Sunday before the Nativity
Today’s Gospel reading provides us with the Lord’s human genealogy. The reading is from the Gospel according to Matthew — which provides us with Christ’s legal genealogy, through St Joseph — but the Church also commemorates today all the people mentioned in the genealogy of St Luke’s Gospel (3:23–38) — which provides us with Christ’s biological genealogy, through the Blessed Virgin Mary. Prophetically speaking, the Messiah had to come from a particular lineage; he had to be a descendant of the Prophet and King David, for example. This is why it was absolutely necessary for Matthew and Luke to preface their stories of Christ’s birth with these genealogies.
However, we shouldn’t think that these lists of names have no other purpose than this. Behind every name there is a story, a story with spiritual examples of both virtues and human weaknesses. With each name, the Church is calling us to study and to contemplate these stories and these examples, and to think about how they relate to the birth of Christ in particular, and to our spiritual lives in general.

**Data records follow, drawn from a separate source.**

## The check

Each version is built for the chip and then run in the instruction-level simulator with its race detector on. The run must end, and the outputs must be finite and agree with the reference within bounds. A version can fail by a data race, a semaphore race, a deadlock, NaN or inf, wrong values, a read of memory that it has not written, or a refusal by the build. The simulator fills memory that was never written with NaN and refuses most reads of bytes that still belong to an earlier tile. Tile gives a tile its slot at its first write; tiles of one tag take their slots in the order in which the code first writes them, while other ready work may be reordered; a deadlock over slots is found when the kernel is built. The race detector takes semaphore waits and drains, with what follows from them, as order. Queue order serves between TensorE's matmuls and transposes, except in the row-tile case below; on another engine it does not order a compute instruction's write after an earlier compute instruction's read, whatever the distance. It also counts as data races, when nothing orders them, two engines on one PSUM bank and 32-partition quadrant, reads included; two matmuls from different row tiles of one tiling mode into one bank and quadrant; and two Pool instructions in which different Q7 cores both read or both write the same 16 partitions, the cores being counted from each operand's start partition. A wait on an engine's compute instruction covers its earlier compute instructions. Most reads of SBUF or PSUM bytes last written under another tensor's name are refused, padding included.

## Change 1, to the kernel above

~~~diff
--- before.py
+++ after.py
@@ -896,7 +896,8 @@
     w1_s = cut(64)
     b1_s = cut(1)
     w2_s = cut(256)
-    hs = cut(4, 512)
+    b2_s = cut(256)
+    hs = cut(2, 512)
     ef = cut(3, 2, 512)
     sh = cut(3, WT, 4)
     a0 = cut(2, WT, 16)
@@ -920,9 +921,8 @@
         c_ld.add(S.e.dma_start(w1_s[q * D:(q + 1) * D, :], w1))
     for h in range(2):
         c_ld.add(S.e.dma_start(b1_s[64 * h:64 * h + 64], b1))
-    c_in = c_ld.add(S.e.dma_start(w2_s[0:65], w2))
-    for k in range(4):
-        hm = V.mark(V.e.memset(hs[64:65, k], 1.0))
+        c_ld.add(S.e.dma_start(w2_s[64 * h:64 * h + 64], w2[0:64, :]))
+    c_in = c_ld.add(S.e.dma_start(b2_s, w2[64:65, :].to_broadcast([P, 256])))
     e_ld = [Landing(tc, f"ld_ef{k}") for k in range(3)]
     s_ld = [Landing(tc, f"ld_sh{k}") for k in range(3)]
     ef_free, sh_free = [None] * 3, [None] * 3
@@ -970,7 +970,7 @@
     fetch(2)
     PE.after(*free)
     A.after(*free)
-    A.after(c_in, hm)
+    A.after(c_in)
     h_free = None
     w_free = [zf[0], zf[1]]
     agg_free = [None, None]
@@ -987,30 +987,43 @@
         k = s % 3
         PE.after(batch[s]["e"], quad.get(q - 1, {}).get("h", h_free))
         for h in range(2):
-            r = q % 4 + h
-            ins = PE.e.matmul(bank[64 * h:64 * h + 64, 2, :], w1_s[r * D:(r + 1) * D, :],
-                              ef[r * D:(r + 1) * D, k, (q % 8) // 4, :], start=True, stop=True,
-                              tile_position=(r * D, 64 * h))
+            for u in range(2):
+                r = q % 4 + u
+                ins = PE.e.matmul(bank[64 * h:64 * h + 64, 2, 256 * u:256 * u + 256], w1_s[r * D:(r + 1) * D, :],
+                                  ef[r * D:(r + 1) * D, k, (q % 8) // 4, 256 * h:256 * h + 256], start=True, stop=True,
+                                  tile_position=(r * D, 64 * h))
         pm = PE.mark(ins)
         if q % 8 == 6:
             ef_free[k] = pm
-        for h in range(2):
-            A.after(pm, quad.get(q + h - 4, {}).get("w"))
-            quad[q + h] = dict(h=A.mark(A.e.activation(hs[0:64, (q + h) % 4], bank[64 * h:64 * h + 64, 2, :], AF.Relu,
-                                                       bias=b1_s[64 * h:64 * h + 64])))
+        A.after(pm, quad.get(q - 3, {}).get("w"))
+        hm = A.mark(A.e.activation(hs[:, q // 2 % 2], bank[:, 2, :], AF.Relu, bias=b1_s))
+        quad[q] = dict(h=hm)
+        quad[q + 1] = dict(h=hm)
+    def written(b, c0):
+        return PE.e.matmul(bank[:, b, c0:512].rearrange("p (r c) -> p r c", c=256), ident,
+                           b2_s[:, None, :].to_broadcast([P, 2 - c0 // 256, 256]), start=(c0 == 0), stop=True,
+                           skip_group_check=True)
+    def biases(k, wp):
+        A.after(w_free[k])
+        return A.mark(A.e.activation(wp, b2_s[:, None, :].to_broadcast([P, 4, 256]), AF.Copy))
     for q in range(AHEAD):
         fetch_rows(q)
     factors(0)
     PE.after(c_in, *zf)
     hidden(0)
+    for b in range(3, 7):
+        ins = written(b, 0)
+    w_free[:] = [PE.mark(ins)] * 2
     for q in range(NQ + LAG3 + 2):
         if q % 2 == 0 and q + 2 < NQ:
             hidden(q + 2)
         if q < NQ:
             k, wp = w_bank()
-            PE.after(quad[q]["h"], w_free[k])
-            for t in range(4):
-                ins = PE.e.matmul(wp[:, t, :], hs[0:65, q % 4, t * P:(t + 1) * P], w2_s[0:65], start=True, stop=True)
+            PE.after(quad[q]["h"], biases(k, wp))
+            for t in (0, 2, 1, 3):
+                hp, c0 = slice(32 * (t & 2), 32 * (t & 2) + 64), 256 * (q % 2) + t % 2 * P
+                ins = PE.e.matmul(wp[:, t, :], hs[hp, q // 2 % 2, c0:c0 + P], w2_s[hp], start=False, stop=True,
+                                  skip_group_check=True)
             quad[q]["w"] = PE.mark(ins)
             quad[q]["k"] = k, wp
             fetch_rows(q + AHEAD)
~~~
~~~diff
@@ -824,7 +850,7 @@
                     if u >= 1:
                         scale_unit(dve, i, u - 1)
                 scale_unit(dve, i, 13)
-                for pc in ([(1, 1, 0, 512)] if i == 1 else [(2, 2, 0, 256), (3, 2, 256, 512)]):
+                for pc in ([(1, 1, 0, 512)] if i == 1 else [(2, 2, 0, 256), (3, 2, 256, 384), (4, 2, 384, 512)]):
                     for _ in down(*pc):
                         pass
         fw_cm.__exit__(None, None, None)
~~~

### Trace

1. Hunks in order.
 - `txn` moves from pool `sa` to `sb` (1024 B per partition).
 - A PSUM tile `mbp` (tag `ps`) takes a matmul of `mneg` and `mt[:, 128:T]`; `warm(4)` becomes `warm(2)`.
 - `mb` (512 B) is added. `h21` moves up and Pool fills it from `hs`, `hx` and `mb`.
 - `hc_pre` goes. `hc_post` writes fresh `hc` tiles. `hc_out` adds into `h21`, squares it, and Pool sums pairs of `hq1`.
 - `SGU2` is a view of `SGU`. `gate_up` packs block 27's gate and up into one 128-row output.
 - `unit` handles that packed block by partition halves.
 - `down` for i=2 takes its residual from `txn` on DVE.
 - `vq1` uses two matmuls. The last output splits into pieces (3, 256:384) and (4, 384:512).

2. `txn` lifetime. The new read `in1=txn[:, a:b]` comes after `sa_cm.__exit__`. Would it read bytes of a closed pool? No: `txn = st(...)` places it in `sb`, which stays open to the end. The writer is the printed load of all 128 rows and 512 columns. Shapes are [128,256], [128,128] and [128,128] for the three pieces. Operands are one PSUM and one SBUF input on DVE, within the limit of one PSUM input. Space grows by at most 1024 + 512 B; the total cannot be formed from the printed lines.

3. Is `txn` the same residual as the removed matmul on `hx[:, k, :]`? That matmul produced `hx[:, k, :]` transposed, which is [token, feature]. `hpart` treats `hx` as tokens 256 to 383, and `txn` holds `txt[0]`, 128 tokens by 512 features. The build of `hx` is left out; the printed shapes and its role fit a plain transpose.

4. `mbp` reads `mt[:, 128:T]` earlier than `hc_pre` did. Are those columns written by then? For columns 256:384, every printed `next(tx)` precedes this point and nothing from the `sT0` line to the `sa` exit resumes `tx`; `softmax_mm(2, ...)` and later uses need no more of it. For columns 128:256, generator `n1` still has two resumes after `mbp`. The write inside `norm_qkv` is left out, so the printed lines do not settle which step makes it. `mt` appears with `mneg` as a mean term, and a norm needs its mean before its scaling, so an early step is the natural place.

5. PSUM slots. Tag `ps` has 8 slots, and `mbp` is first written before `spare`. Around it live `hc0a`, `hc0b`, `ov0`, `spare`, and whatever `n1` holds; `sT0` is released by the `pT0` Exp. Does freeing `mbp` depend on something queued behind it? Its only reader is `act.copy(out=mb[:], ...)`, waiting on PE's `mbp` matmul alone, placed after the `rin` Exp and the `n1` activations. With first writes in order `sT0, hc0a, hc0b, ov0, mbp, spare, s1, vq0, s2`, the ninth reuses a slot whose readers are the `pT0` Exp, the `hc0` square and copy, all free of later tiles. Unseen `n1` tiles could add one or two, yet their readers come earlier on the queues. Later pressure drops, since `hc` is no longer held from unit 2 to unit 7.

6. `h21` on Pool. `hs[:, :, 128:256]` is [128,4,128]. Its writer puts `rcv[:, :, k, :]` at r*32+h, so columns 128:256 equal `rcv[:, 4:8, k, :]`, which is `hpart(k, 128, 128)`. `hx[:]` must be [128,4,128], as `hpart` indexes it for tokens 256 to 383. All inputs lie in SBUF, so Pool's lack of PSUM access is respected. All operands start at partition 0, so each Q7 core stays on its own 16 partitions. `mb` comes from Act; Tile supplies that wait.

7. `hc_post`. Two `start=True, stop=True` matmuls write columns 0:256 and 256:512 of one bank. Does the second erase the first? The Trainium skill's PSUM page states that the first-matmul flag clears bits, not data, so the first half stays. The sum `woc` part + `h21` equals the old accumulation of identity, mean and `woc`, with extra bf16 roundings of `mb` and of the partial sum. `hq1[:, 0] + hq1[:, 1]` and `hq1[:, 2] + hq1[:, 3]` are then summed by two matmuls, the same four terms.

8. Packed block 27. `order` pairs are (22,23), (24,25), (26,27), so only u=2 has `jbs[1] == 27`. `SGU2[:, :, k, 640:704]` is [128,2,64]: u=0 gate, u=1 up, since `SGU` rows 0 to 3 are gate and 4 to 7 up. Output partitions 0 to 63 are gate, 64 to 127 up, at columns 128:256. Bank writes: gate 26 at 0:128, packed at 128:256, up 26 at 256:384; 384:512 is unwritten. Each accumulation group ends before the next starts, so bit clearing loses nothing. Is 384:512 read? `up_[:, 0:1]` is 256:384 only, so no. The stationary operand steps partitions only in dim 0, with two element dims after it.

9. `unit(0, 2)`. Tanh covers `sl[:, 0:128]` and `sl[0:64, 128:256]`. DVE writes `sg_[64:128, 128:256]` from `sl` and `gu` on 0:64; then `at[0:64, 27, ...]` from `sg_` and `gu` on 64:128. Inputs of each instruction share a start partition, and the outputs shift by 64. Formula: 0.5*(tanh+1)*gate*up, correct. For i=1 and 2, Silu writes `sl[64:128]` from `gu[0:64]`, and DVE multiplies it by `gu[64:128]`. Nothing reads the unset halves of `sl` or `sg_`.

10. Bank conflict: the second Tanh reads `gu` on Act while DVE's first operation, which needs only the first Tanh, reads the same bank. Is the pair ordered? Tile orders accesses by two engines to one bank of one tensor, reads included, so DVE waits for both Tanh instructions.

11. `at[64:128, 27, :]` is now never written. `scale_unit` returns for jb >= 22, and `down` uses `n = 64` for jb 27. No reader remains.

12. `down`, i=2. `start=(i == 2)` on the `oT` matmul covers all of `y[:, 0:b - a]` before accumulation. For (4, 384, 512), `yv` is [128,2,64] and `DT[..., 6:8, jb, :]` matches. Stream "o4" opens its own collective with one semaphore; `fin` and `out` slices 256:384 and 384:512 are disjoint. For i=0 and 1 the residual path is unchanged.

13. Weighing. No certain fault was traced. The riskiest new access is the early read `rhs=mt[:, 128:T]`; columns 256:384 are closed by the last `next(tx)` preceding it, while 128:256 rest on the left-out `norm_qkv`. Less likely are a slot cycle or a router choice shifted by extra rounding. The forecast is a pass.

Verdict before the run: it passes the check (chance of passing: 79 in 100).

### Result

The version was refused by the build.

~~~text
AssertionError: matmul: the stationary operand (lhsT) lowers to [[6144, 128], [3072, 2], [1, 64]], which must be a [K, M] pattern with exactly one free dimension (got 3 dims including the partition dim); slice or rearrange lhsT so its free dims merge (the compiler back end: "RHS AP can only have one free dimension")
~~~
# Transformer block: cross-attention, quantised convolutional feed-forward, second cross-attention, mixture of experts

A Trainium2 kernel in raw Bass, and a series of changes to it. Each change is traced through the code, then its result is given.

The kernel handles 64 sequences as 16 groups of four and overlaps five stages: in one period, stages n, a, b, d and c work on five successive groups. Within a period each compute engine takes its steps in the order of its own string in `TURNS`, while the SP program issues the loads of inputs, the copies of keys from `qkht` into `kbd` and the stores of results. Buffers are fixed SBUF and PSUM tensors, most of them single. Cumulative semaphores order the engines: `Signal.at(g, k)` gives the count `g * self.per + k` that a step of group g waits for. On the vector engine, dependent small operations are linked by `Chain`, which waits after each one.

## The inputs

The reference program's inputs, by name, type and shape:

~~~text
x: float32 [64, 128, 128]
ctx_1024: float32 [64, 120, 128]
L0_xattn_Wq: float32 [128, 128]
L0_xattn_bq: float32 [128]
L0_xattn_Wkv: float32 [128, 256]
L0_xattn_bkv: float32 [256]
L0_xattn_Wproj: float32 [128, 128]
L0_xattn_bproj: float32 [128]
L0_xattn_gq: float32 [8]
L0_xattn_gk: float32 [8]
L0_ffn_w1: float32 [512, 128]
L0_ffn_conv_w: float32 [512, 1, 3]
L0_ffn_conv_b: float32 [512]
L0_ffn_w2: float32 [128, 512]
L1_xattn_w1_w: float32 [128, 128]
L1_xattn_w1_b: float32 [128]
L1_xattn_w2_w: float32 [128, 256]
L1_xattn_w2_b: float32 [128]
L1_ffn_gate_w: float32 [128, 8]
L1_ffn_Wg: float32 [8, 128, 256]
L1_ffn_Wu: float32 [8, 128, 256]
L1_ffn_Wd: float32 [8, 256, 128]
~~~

And so today I wanted to pick just one example from the genealogy, in order to see what spiritual message we could get from it. In the Synaxarion, which was read earlier during the Matins, we see the following:
(On this day) we commemorate the righteous Shem, the son of Noah.
Having wisely covered the nakedness of his father,
Shem found his father’s prayers to be protection and cover.
We commemorate the righteous Japheth, the son of Noah.
Having hidden from the light of day the shame of his father,
Japheth receiveth length of days by the prayers of his father.
In the Book of Genesis, we read how, after the Flood, “Noah began to be a man of the soil, and he planted a vineyard. He drank of the wine and became drunk and lay uncovered in his tent” (9:20–21). The Fathers of the Church say this was an innocent mistake on Noah’s part, because he was unaware of the strength of the wine. But the point of the story is not what Noah did, but rather how his three sons reacted.
One of his sons, “Ham … saw the nakedness of his father and told his two brothers outside”. However, his righteous brothers “Shem and Japheth took a garment, laid it on both their shoulders, and walked backward and covered the nakedness of their father. Their faces were turned backward, and they did not see their father’s nakedness” (v. 22–23). In return for their deeds, one son, Ham, was cursed, while the two righteous sons were blessed.
Put very simply, this story shows us how the sinful man is the one who tries to expose others, who publishes the mistakes and their weaknesses of the other, who taunts and comments and gossips, and who receives some kind of pleasure in seeing and discussing someone else’s fall from grace.
The righteous man, on the other hand, is the one who covers the weaknesses of others, who protects them from shame and disrepute, and who does this with his ‘face turned backwards’ — he doesn’t even want to know what wrong the other person has done, so as not to to judge or commit condemnation, but only looks at his own faults.
A righteous person, in other words, is the one who acts with love and tries to preserve the dignity of the other. And this, of course, is also something central to the meaning of Christmas. When God saw mankind lying naked (without virtue), drunken (in slavery to the passions), and asleep (in a state of spiritual deadness), he approaches us with love. He descends from heaven in order to cover us with his grace, and takes onto himself our own nature so as to restore us to our initial beauty and dignity. Amen.